Birkaç kıyafet daha denedikten sonra Selin görevlileri çağırdı.

"Efendim karar verebildiniz mi?"dedi, içlerinden biri.

Selin "Evet,"dedi. Eliyle kıyafetleri göstererek "buradan şuraya kadar, her şeyi alıyorum."

"Yuh!"dedim Kısık sesle. Kolunu tutarak "Selin biraz fazla değil mi?"diye sordum.
"Hayır hiç de değil. Sonuçta dünyaya bir kere geliyoruz kardeşim. Paran varsa harcayacaksın."dedi gerine gerine.

Daha önce hiç böyle bir şey yapmamıştım. Varlık içinde yokluk çekmişim ben resmen. Bak hatırlayınca yine sinir oluyordum.

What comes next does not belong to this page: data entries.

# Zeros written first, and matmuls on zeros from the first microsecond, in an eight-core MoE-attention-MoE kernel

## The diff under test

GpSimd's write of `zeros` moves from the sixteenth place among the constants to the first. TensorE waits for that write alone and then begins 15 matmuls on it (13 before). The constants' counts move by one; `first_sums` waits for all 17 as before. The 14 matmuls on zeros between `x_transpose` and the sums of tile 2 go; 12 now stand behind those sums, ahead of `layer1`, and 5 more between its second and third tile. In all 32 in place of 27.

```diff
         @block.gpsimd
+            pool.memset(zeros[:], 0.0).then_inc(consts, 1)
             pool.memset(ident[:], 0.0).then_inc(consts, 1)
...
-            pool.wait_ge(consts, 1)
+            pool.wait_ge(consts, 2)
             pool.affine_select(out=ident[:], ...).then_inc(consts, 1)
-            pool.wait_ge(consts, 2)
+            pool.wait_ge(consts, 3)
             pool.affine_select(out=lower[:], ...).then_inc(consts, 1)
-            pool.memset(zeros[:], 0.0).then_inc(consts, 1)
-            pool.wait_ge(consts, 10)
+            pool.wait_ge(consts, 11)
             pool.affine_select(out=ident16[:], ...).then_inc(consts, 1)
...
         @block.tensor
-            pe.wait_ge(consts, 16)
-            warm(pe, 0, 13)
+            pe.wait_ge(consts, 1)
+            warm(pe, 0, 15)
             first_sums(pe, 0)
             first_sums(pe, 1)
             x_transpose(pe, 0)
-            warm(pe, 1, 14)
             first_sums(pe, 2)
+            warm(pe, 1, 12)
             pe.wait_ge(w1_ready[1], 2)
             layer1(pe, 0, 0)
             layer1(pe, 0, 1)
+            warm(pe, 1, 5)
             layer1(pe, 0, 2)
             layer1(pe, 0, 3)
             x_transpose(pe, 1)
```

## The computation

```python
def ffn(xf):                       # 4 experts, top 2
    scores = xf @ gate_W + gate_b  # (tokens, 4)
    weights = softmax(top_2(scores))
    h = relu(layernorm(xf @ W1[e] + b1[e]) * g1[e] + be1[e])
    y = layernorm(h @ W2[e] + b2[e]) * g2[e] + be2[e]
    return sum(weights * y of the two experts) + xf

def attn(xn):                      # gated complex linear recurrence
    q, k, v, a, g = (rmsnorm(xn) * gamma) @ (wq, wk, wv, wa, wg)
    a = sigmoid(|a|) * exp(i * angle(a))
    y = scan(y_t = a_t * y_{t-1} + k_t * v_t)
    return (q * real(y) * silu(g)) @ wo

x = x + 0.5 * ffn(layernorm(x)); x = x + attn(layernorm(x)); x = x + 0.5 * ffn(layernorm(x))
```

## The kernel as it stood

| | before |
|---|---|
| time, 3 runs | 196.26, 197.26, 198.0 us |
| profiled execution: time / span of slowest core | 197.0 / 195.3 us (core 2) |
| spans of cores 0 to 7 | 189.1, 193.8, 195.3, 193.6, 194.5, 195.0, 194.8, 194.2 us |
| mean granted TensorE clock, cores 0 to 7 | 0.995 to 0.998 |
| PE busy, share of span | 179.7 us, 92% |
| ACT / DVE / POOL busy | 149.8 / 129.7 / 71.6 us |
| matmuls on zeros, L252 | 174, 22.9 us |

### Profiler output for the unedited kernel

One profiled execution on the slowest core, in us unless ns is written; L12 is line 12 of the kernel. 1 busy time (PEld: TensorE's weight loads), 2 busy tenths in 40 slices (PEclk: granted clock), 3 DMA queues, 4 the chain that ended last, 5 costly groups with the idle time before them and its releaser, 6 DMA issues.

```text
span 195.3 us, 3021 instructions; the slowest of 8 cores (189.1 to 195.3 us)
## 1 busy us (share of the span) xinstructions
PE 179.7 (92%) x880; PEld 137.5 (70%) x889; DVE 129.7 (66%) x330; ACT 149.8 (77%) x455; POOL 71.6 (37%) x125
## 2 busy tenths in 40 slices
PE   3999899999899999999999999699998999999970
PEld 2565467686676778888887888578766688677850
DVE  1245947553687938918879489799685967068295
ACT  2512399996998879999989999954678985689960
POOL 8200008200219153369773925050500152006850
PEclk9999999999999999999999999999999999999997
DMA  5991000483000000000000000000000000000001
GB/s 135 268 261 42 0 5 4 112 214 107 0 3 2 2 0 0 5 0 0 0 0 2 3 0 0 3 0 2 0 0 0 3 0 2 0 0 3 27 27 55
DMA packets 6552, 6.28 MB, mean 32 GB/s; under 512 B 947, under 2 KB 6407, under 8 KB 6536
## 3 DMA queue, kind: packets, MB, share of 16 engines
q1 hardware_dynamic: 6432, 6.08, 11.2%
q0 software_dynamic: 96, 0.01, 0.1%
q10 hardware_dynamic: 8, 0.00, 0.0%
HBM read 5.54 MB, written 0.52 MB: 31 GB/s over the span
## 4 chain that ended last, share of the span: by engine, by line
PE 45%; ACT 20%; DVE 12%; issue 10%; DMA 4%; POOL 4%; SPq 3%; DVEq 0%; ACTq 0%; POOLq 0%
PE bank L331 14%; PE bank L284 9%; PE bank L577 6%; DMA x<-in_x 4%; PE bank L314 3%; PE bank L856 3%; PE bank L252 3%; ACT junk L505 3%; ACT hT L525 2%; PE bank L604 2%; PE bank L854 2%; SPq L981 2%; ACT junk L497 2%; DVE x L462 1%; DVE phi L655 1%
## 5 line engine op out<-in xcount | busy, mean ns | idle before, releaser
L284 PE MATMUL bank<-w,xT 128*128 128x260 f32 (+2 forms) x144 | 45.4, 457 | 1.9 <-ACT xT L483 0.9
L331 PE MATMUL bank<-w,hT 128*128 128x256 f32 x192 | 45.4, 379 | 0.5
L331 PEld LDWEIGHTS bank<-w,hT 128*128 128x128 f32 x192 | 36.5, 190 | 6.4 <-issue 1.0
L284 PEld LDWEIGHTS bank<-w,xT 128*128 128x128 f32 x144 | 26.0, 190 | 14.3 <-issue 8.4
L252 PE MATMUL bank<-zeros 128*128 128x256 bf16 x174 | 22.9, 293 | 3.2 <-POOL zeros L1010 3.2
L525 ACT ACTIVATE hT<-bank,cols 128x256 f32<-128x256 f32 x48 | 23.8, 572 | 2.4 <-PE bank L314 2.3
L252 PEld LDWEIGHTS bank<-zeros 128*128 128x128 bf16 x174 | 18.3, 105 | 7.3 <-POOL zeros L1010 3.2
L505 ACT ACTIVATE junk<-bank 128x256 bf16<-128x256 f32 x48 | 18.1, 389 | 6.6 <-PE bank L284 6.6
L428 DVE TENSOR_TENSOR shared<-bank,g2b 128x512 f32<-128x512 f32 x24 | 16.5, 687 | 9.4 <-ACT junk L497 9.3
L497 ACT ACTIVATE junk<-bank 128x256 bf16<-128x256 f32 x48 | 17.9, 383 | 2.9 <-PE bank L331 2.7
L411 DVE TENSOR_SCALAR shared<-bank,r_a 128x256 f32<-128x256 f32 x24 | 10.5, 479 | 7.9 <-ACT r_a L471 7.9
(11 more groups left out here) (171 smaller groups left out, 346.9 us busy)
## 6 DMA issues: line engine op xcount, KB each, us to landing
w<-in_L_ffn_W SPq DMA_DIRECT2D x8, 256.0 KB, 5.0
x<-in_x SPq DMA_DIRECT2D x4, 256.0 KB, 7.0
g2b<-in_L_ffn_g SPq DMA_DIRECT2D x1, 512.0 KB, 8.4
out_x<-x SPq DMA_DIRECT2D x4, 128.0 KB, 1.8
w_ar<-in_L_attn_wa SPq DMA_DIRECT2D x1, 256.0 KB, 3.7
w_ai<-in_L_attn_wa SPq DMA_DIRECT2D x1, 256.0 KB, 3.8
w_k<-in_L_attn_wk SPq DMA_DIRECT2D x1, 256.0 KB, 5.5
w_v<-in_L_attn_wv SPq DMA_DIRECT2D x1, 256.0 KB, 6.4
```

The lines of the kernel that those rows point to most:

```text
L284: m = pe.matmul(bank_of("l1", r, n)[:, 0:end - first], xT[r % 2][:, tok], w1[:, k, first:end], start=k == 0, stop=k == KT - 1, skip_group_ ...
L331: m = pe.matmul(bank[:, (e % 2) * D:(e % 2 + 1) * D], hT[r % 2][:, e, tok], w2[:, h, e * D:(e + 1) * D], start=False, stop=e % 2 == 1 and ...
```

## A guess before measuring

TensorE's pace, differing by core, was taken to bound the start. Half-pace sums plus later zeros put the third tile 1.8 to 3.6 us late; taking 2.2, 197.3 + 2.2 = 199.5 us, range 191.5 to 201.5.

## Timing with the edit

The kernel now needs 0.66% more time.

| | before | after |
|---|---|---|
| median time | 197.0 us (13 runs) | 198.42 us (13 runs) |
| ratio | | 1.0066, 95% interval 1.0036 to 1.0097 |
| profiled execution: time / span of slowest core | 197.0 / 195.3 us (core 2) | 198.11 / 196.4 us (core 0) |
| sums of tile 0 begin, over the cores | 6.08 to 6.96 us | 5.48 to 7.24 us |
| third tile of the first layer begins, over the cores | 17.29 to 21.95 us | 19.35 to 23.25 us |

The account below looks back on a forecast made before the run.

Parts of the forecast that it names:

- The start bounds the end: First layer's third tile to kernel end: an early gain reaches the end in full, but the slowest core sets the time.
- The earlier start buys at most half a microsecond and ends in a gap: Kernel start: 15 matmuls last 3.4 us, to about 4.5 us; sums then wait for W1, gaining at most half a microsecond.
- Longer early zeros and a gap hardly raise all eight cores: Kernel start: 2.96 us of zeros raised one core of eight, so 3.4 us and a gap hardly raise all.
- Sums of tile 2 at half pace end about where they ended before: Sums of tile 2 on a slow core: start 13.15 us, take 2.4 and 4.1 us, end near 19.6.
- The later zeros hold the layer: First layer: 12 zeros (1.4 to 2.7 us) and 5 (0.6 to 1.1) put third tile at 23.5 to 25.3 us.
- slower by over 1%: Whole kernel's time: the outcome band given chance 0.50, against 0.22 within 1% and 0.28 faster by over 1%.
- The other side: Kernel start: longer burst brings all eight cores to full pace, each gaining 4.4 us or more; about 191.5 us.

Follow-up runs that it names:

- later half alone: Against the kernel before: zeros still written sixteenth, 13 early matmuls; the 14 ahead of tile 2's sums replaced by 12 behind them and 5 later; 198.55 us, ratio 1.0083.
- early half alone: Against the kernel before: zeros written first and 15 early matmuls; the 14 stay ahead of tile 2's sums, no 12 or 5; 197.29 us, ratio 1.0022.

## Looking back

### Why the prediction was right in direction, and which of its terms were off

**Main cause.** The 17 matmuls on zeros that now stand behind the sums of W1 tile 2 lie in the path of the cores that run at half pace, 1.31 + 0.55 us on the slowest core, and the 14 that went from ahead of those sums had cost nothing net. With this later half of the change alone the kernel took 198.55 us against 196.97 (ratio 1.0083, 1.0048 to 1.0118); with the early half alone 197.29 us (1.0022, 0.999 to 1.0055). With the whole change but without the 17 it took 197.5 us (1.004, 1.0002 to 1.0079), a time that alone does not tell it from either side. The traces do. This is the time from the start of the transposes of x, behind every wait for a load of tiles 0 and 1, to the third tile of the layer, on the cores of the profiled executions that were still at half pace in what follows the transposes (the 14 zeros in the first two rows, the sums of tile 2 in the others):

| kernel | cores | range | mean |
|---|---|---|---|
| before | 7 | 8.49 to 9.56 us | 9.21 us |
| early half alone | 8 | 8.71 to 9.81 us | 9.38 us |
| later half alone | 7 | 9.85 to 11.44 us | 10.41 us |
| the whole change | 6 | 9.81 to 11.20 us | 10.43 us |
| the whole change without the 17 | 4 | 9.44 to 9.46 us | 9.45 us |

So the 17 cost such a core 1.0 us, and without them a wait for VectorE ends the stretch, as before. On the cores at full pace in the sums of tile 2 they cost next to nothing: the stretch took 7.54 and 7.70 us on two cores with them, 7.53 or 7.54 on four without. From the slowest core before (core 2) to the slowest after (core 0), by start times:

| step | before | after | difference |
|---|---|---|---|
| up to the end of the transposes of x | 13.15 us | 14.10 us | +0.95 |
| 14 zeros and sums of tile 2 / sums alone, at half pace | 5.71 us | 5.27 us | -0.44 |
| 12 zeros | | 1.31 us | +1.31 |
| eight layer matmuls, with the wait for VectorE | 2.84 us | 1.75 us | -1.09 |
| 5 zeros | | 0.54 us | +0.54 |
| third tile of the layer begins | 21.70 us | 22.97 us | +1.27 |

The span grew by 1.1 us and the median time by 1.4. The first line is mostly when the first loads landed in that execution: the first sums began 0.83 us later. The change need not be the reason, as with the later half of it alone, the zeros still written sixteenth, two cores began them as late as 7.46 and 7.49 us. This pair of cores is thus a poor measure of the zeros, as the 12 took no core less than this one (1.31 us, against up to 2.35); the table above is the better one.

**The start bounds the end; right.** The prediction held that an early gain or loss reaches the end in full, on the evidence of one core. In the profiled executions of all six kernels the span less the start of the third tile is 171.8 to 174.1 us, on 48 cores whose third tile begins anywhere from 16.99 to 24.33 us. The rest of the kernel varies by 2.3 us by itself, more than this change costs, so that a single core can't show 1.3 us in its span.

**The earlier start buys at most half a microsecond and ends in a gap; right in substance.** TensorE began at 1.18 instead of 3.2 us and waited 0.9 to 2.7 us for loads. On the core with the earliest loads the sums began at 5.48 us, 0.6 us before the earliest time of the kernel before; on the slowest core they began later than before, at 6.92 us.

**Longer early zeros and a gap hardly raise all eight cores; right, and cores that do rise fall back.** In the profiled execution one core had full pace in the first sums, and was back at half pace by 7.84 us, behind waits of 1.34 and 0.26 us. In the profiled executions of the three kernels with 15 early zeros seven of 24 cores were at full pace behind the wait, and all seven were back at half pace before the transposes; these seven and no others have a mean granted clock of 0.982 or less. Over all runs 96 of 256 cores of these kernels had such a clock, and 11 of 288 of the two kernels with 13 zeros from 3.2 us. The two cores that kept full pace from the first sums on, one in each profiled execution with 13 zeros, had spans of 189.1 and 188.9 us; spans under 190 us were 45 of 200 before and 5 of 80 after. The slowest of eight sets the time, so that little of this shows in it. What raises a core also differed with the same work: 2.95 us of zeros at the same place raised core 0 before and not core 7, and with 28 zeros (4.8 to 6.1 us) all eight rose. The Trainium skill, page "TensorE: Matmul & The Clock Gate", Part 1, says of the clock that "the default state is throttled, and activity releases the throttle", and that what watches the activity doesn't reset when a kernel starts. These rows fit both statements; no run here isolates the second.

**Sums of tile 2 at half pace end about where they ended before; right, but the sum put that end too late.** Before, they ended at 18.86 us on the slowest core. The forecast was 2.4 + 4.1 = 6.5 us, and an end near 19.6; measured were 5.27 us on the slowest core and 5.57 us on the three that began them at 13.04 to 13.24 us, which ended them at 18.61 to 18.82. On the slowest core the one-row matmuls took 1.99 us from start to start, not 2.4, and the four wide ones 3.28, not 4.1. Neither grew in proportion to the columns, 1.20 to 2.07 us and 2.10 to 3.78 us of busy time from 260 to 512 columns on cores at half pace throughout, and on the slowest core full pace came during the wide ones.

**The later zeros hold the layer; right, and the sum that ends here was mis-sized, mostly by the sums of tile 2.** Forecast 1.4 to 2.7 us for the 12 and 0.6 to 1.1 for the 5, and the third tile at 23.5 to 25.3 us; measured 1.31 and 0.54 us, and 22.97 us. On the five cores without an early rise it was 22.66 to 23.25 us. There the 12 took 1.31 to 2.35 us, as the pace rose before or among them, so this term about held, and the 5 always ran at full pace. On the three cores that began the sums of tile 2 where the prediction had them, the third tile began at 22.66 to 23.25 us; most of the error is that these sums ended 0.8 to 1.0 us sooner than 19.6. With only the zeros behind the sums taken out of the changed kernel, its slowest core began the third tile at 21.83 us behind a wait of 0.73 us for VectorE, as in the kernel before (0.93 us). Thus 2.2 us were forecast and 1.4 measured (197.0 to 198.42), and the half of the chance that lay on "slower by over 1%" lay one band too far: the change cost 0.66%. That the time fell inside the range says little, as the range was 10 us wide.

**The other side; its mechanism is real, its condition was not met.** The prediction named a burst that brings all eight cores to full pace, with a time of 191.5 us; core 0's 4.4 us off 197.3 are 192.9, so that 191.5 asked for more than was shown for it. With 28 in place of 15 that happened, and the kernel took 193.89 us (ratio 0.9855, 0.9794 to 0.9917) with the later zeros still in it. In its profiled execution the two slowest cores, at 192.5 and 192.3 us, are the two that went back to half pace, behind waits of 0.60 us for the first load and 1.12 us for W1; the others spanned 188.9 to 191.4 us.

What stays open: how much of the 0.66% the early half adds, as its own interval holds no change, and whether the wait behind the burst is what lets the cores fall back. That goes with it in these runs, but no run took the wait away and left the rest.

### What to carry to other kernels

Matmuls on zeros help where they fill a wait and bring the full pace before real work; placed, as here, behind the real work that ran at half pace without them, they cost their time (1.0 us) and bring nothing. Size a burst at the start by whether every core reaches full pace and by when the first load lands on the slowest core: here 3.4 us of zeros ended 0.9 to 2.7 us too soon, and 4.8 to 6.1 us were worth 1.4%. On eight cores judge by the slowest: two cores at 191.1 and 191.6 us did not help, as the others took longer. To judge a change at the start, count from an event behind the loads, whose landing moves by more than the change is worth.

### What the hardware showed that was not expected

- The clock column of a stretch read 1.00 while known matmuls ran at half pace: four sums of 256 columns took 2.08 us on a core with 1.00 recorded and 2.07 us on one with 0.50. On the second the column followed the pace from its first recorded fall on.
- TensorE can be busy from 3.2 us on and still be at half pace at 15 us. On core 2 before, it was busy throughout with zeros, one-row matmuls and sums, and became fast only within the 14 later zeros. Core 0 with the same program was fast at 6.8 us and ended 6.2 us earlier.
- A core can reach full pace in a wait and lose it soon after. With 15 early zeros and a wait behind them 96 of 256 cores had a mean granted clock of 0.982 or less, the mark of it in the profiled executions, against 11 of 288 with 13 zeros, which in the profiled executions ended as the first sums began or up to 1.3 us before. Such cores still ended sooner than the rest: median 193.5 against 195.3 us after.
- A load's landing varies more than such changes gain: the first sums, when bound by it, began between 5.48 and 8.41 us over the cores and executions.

Mağazadan çıkarak ayakkabı dükkanlarını gezdik. Selin orada da neyi denediysek hepsini almıştı. Ben 'bu kadar yeterli.' diyince alışveriş merkezinden çıkıp bir restorana gittik. Cam kenarında olan bir masaya oturup menüye bakıyorduk. Biz menüye bakarken yanımıza bir garson gelmişti.

"Efendim ne yemek istersiniz?"diye sordu. Selin cevap verdi. "Ben bir etli sote alayım." Selin'in cevabını aldıktan sonra bana döndü.
"Ben de mantı yemek istiyorum."dedim. Biraz şaşırmıştı. Daha sonra Selin'in kıkırtılarını duydum.
"Şey vazgeçtim, ben de mantı istiyorum."dedi, gülerek.
"Peki içecek olarak ne istersiniz?"
"İkimize de bir çay."dedim.
"Peki, siparişiniz birkaç dakika içinde hazır olur."diyip yanımızdan ayrıldı.